“Vários estudos no Brasil dizem que de 70 a 80 por cento das mulheres que tiveram seus filhos por uma cesárea queriam um parto normal no começo da gravidez. Ou seja, algo acontece ao longo da gestação que determina esse tipo de fechamento”. Esse foi o ponto de partida para Heloísa de Oliveira Salgado, que em sua dissertação de mestrado “A experiência da cesárea indesejada: perspectivas das mulheres sobre decisões e suas implicações no parto e nascimento”, tratou do processo que leva a uma cesárea e as consequências dessa imposição no pós-parto. Além disso, ela também buscou descrever o conceito de cesárea indesejada, já que, na comunidade científica, essa expressão não é muito comum. “Esse era um termo que era corriqueiramente utilizado nas mídias sociais, quando se usava mais cesárea desnecessária, para se referir à mulher que sofreu o procedimento sem uma indicaçao clara”, explica.
Atráves das mídias sociais, em comunidades e grupos de discussão online, Heloísa encontrou diversas mulheres que não haviam tido o parto da forma como desejaram inicialmente e estavam dispostas a compartilhar suas histórias de maneira bastante detalhada. A partir desses depoimentos, Heloísa constatou a presença do que é chamado de violência obstétrica, durante todo o processo do pré-natal, parto e pós-parto. “Violência obstétrica é a violência institucional que a paciente sofre durante a atenção ao parto. Muitas das mães dizem ter sofrido desde negligência até violência física”, explica.
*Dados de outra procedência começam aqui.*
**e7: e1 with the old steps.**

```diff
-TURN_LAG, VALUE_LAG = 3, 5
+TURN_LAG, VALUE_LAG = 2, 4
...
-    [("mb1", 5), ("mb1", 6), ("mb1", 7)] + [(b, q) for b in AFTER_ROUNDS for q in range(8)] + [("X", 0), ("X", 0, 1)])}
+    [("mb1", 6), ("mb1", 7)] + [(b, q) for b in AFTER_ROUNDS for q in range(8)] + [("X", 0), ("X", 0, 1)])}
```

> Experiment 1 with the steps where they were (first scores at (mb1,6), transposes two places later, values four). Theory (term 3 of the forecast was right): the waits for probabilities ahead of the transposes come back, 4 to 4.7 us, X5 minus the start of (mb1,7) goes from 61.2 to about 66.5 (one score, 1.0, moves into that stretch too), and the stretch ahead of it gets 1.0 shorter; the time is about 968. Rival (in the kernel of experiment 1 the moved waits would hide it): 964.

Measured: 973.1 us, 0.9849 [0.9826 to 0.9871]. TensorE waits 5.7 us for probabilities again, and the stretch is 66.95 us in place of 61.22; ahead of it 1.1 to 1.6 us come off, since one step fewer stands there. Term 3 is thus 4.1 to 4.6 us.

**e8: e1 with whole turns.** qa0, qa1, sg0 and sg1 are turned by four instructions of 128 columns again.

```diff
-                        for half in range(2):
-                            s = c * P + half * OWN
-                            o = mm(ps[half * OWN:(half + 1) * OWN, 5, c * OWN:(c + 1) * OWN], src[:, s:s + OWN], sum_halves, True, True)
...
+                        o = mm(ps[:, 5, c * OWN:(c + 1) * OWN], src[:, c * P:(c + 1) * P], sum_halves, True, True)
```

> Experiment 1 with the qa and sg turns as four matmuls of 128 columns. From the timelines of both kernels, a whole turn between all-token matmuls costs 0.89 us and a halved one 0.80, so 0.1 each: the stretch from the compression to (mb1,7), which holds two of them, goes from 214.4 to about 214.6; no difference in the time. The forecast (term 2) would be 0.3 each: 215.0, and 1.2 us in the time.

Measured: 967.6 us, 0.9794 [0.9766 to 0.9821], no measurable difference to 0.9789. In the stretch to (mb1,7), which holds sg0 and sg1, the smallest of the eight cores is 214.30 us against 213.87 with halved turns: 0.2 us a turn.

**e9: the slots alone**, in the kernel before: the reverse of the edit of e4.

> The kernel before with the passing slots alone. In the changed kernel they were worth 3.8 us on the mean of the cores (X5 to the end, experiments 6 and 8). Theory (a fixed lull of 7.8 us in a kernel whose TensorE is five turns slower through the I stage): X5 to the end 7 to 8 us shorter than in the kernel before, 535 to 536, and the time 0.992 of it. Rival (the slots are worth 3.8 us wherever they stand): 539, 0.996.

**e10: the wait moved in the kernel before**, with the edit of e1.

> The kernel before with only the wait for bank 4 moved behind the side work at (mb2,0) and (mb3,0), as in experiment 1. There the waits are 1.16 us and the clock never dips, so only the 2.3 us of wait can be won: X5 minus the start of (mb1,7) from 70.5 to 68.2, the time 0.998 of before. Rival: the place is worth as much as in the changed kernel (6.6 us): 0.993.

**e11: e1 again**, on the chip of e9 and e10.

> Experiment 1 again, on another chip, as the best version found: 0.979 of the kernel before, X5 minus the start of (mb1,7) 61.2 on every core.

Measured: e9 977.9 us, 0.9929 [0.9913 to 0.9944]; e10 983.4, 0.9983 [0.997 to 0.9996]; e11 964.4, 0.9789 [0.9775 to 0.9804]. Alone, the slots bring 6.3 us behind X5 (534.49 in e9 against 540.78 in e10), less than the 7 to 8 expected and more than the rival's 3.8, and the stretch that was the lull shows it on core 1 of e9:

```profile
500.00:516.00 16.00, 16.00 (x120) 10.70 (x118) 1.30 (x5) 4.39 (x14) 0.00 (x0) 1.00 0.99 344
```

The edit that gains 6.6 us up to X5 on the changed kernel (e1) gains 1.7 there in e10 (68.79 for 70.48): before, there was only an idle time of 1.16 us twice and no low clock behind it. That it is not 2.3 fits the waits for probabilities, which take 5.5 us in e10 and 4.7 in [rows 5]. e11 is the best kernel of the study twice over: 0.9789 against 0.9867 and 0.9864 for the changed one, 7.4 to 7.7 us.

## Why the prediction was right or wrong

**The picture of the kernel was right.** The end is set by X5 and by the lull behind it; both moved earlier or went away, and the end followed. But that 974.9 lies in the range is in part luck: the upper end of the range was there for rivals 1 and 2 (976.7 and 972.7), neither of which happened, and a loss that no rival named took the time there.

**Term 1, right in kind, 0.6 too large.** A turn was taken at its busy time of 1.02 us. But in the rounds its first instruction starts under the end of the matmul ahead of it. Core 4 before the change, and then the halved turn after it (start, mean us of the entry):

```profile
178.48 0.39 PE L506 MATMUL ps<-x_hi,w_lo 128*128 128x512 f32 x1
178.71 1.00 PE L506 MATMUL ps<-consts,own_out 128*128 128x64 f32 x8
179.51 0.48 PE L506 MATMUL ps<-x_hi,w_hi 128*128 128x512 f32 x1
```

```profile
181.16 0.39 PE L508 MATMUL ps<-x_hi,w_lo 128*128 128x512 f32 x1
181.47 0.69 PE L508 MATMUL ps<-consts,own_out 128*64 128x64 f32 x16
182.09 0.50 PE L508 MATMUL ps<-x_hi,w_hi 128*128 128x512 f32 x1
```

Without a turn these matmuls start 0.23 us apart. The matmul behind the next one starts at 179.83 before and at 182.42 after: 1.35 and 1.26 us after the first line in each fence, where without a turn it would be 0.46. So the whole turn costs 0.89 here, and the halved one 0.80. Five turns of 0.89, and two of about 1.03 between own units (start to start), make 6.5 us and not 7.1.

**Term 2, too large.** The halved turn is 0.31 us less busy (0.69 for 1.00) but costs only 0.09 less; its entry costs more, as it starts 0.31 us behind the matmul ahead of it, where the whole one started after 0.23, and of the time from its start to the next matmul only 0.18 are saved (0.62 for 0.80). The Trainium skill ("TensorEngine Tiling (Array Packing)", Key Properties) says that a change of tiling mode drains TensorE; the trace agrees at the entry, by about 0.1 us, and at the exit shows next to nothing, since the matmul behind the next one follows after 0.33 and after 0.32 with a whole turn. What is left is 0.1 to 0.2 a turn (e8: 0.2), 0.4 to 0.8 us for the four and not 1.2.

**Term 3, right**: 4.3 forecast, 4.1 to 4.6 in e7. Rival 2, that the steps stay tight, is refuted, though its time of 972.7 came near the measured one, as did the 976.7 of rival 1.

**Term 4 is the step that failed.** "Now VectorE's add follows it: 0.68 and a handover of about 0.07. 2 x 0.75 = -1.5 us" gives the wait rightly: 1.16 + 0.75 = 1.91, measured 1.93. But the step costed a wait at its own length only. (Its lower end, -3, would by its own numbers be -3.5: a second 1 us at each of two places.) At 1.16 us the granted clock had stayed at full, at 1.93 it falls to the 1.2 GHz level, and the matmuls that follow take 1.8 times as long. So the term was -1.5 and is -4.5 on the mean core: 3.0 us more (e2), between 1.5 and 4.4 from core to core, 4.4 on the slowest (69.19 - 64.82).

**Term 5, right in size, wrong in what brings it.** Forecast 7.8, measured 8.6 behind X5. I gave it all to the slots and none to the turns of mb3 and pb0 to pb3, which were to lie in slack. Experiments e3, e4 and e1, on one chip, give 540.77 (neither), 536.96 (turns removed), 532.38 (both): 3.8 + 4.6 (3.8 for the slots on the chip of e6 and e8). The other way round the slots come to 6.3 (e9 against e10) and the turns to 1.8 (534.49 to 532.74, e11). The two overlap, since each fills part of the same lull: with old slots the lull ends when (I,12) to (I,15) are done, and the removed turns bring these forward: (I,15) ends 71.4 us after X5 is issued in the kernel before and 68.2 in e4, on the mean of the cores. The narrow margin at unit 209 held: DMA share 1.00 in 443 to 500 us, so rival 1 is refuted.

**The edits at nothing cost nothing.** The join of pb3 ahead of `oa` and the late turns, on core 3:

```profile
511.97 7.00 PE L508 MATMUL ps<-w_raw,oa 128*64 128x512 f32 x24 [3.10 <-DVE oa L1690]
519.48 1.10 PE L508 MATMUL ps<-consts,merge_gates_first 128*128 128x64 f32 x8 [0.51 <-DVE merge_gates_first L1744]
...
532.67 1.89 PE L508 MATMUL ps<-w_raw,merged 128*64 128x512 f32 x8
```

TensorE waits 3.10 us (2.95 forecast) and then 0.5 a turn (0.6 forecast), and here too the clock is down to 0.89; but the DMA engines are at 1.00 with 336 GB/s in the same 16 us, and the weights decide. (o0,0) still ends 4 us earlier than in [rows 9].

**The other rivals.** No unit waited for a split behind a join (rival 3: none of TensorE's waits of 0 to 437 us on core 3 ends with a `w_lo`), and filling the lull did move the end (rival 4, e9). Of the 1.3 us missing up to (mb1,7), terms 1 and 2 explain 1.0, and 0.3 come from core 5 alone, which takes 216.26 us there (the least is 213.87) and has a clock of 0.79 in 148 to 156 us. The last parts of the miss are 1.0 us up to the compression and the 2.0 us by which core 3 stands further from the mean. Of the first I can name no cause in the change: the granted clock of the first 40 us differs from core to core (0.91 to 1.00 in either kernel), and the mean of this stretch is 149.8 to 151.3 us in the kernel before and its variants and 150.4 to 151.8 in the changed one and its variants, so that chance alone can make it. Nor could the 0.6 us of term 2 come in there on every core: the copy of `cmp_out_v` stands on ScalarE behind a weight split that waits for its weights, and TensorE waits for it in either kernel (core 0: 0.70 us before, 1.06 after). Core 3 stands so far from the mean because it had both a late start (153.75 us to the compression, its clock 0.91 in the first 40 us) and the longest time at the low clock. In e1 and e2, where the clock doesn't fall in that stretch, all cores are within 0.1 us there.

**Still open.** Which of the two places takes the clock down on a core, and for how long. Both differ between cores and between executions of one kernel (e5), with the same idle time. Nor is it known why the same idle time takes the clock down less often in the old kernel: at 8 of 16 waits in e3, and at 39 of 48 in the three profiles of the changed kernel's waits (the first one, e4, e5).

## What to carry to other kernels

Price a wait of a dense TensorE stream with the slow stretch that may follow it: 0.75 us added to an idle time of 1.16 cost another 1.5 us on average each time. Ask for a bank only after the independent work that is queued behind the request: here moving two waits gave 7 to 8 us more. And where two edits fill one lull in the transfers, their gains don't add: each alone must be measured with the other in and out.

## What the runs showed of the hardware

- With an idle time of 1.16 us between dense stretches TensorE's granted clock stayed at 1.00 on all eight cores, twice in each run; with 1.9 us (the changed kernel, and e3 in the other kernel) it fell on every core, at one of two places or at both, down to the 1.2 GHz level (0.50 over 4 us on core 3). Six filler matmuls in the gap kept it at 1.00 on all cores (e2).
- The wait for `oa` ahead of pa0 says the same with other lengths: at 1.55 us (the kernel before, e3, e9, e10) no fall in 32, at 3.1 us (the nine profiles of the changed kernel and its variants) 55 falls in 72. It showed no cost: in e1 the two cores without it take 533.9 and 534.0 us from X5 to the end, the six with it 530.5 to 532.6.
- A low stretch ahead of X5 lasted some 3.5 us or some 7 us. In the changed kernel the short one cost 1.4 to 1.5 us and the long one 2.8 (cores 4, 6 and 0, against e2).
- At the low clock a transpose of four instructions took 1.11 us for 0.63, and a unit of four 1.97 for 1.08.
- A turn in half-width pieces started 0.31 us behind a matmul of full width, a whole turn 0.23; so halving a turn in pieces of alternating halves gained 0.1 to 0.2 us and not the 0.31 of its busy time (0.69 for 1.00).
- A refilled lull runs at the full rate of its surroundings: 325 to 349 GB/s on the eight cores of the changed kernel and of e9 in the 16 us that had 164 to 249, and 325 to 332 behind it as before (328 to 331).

A cesárea indesejada vai além da decepção pelo parto normal que não ocorreu, envolve também o desrespeito aos direitos e desejos da mulher (fonte: Arquivo Pessoal)
Dentre todas as violências físicas relatadas por essas mães, a pesquisadora enumera as três mais frequentes e, por isso, mais relevantes. São elas: a mulher estar com as mãos amarradas quando tem o primeiro contato com seu bebê; ficar sozinha, abandonada no pós-parto imediato, em total desrespeito à Lei do Acompanhante e, por fim, ser sedada no pós-parto, muitas vezes sem ao menos o comunicado de tal intervenção. Acrescentadas ao fato de uma césarea indesejada, todas essas formas de violência obstétrica levam a consequências emocionais diretas após o nascimento, que são, muitas vezes, agravadas pela falta de compreensão da sociedade. “Essas mulheres sentem que não estão autorizadas a sentir essa tristeza, já que sua família, rede de amigos e profissionais que as acompanham questionam o motivo de sentimento, já que elas e o bebê estão bem e saudáveis”, explica Heloísa.
Muitas das mulheres contam que conseguiram superar a frustração e o “luto” pelo parto normal que não ocorreu quando tiveram um parto normal em uma gestação seguinte ou ajudando outras mulheres a se informar. “É interessante também que a maioria das mulheres que eu entrevistei amamentaram prolongadadamente. Uma delas inclusive disse que decidiu procurar o apoio e a informação necessária para a amamentação como forma de se vingar da forma do parto que ela desejava, mas não teve”, aponta a pesquisadora.
Para Heloisa, o que fica é o olhar de como a assistência à mulher está organizada, de acordo com as necessidades da instituição e dos profissionais, e não da mãe e do bebê. Ela enfatiza também a necessidade de combater a violência obstétrica, que um quarto das mulheres dizem ter sofrido. “A assistência precisa ser segura, para que as mulheres tenham uma experiência de parto boa, satisfatória e saudável, e não que elas saiam dessa experiência traumatizadas e inseguras. Essa experiência ruim acaba resultando em outras experiências ruins, com as consequências no pós-parto”.